Biometric security -- fingerprint-reading keypads, retina-scanning lasers and the like -- may finally be ready for the enterprise.

"There's been so much hype, so much attention," said Kevin Tahan, an analyst at EBI Securities, in La Jolla, Calif., who has been following biometrics for a little over four years.

"I was so pleased to find the biggest market research firms making comments that, after Y2K, the biggest IT push is biometric security."

At Comdex, two biometric vendors, SafLink Corp., of Tampa, Fla., and SecuGen Corp., of San Jose, Calif., will announce that ING Direct, a Toronto-based home banking company, is licensing their jointly developed fingerprint-reading mouse.

The SecuDesktop 1.4 mouse houses a glass fingerprint reader on its side. The mouse costs a little less than $100. Volume discounts can bring that down to $70.

Coffee spills and smudges
ING Direct over the next few weeks will roll out 500 of the mice to its customers, said Arkadi Kuhlmann, president and CEO. Kuhlmann said he's curious to see how customers react to it and overcome problems such as smudges and coffee spills.

The mouse, he said, is a step in the right direction. "I like it because of the availability," Kuhlmann said. "It's probably fairly portable if people need it to be."

Other companies, such as Siemens AG, Motorola Inc.'s, Digital Imaging Division and NEC are also working on mouse-based biometric systems. It's not the ideal solution but the most viable one yet, according to the companies.
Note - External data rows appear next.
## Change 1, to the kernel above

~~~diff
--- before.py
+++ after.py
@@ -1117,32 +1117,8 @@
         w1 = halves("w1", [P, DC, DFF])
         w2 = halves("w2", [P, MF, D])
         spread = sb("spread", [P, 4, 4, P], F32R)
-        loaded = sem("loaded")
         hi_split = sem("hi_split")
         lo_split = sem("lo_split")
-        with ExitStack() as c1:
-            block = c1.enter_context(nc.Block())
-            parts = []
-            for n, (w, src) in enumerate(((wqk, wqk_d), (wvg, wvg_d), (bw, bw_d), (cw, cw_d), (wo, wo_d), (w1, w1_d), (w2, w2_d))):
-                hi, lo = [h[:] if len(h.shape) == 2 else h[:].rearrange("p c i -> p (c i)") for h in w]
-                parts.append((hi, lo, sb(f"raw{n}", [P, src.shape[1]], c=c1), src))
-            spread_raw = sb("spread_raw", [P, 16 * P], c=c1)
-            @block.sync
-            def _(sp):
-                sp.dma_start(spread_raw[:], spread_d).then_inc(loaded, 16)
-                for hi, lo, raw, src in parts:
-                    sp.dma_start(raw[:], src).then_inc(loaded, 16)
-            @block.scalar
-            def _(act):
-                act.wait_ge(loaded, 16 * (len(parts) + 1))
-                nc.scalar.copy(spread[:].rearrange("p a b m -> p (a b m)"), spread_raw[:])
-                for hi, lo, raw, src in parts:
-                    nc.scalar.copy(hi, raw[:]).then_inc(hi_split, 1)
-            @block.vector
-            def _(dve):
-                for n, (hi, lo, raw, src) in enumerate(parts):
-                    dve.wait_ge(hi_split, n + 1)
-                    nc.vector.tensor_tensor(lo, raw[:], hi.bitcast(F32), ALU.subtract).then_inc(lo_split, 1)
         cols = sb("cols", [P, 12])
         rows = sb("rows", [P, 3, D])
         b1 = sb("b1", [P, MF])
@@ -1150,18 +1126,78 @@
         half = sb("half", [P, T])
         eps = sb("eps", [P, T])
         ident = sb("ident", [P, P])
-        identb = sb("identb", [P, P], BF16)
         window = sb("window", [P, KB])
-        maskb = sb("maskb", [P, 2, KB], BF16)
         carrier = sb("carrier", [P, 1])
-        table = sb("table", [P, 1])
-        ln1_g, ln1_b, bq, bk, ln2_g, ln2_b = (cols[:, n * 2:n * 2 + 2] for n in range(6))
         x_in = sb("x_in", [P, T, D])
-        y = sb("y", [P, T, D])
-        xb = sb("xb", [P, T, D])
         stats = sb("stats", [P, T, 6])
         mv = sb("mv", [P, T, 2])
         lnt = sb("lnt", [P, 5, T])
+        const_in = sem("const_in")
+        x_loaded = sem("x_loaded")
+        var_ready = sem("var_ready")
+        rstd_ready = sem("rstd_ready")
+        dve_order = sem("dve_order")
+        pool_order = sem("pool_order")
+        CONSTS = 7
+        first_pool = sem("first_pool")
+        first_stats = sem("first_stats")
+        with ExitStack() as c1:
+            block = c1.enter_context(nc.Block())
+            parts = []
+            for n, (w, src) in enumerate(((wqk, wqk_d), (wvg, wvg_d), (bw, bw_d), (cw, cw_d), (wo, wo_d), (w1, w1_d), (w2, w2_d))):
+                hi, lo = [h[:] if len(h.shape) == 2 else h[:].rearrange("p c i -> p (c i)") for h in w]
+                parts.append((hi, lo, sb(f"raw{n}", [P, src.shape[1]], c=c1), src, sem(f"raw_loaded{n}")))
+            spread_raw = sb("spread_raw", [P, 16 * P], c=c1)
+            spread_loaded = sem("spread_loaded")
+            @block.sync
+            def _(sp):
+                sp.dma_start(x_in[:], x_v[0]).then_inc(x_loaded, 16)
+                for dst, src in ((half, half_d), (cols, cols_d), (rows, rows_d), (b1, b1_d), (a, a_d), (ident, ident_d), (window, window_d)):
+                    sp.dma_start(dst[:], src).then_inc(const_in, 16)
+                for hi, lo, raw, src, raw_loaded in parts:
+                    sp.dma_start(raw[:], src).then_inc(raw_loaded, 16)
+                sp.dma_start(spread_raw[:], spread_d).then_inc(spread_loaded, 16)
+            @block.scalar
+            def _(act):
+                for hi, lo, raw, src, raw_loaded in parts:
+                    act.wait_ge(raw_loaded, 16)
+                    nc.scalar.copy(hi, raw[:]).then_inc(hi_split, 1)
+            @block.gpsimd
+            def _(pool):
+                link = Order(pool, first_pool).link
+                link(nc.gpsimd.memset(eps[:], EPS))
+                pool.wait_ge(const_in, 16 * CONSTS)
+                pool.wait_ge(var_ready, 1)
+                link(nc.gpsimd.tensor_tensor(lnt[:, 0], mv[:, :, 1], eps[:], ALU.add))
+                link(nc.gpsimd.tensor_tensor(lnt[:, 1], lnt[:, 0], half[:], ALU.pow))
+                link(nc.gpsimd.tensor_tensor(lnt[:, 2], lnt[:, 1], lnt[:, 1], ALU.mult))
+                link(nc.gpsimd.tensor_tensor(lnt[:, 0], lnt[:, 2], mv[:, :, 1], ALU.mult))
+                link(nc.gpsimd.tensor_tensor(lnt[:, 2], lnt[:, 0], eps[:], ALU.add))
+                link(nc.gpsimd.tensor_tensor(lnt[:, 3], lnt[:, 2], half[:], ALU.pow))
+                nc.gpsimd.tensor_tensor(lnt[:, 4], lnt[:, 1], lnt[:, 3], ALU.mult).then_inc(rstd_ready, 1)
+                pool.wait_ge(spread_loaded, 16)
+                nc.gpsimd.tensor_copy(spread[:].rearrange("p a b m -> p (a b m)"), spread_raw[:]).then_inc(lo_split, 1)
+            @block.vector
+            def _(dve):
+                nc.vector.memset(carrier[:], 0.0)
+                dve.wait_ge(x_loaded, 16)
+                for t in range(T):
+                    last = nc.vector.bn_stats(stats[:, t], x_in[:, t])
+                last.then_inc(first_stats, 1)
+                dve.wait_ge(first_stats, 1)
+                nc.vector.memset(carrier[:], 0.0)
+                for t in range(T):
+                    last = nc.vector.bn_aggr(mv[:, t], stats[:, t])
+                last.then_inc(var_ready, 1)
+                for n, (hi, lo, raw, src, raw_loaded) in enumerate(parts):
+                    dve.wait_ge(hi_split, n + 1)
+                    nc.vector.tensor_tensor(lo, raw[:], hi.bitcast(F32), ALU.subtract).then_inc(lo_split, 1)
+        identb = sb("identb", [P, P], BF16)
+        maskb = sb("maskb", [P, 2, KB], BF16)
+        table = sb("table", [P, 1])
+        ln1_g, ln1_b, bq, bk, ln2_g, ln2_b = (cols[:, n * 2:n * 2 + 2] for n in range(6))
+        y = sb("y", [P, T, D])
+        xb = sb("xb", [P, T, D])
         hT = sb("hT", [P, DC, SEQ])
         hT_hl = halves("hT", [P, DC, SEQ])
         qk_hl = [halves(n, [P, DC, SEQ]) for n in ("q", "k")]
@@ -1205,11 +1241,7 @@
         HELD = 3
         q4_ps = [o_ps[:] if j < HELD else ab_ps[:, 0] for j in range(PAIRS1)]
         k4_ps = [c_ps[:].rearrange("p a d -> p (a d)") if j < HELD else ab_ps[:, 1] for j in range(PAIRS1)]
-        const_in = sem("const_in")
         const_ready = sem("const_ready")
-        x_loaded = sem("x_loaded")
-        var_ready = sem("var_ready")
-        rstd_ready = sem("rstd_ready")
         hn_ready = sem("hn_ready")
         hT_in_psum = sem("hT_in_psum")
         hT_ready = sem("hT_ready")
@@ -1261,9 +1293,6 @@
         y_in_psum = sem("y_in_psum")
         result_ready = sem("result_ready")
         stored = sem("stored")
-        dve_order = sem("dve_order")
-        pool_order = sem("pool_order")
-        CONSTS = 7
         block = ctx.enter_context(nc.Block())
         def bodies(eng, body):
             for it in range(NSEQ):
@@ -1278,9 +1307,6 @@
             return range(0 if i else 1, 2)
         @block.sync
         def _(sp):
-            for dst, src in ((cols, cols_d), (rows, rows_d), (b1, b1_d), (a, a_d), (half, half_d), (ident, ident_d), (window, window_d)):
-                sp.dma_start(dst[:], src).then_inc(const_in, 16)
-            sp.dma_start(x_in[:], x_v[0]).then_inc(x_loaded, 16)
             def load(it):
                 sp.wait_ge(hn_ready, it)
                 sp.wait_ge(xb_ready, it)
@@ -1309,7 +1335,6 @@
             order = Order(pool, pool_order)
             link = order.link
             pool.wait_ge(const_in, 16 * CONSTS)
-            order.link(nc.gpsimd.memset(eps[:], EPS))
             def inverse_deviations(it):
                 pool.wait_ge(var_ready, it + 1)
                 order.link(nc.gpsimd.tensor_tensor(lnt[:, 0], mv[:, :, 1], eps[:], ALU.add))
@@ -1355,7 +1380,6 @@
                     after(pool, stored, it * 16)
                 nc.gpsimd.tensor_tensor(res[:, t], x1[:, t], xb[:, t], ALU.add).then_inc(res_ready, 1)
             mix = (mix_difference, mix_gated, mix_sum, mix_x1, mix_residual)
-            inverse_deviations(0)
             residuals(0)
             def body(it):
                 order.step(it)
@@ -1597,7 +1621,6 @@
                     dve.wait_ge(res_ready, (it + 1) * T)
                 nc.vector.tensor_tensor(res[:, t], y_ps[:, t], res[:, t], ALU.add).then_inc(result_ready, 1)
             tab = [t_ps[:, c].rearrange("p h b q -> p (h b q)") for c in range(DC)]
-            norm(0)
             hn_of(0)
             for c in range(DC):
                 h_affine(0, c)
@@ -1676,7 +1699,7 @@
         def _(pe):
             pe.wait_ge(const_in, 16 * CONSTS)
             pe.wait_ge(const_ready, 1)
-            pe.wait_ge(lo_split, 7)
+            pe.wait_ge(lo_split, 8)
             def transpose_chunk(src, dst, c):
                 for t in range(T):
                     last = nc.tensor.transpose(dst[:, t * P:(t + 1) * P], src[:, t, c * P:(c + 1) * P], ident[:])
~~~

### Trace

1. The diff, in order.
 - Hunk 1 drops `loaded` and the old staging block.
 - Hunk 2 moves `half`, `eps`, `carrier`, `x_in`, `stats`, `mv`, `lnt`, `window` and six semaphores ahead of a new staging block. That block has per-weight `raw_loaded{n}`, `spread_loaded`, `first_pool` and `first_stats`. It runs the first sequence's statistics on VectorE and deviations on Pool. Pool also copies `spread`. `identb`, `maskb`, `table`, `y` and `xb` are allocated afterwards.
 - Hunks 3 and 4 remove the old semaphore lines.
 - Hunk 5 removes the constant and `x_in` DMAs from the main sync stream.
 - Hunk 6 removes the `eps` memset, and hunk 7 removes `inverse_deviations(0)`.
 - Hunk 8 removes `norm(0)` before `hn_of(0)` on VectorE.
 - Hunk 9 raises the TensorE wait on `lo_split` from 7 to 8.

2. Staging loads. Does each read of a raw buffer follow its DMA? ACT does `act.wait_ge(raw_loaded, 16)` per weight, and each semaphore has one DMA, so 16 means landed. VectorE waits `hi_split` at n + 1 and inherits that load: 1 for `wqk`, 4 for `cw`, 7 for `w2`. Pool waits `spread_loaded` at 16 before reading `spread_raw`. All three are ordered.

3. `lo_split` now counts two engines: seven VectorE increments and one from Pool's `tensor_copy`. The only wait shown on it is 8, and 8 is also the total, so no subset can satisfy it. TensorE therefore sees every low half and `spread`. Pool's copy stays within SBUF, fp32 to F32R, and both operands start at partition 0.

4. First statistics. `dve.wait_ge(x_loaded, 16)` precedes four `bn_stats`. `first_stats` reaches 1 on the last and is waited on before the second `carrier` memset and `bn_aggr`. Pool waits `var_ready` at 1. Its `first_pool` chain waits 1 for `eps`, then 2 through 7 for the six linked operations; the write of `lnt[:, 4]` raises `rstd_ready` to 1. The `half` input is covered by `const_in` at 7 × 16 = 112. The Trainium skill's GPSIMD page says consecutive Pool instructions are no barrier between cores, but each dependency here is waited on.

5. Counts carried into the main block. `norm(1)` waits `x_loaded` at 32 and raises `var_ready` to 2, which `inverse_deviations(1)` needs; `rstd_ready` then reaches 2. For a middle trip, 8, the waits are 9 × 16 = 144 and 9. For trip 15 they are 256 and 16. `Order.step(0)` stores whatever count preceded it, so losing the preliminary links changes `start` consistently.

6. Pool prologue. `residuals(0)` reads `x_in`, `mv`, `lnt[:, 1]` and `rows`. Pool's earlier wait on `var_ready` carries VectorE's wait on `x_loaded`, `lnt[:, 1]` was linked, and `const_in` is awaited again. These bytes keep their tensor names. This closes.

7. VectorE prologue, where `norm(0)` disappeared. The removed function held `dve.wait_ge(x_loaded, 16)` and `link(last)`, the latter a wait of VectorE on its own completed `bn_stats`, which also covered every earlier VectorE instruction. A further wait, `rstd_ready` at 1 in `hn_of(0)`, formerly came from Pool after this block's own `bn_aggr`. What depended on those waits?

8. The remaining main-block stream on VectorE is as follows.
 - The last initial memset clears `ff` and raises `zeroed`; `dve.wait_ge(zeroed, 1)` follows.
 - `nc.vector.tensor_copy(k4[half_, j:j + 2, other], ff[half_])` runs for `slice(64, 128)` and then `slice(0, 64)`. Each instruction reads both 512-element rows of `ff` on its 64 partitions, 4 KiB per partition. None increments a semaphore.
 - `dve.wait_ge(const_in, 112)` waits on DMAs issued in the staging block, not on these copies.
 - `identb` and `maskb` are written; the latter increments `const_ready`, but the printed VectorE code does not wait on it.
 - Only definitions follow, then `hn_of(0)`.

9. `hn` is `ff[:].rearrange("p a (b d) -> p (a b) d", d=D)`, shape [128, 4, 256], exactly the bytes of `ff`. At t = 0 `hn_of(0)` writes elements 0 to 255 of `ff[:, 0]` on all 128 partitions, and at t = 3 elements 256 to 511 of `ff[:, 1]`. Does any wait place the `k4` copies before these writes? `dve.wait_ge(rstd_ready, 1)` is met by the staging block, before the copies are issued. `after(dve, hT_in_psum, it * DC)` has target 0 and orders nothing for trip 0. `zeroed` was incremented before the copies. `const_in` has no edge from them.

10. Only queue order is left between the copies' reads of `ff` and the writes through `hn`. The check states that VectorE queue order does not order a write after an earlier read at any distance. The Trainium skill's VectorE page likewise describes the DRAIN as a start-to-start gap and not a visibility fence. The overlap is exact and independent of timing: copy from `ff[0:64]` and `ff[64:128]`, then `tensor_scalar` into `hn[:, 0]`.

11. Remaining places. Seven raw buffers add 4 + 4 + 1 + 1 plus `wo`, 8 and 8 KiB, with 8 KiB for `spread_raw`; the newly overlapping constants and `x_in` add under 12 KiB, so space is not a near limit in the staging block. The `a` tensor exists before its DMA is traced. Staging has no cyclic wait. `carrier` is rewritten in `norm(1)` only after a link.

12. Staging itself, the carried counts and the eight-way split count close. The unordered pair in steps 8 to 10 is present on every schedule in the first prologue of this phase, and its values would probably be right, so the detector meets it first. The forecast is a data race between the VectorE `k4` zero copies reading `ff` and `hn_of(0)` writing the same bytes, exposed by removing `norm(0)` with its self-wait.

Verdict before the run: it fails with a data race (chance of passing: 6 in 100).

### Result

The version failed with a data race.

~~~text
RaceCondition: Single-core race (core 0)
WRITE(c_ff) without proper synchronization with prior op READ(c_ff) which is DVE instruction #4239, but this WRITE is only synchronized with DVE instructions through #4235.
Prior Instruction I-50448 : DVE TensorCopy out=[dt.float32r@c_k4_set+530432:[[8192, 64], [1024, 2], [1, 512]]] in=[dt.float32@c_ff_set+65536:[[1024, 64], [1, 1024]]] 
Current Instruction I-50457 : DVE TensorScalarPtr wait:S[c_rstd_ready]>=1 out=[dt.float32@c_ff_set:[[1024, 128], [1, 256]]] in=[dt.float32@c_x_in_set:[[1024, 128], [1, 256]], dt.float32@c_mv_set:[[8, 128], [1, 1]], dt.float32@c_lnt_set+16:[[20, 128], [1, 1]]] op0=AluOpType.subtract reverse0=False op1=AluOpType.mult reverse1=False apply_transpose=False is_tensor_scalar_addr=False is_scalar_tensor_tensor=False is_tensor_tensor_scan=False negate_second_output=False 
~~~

"Our ultimate goal for all our biometric devices is to get rid of the external device and put it on your PC," said Lee Moser, business line manager at NEC, in Arlington, Va. "But we'll evaluate a variety of different external devices."

Anecdotal evidence is in
To what end?

There's still no concrete evidence that the biometric security market is going to take hold. But anecdotal evidence is growing.

The federal government, for example, recently allocated $15 million for the implementation of biometric security.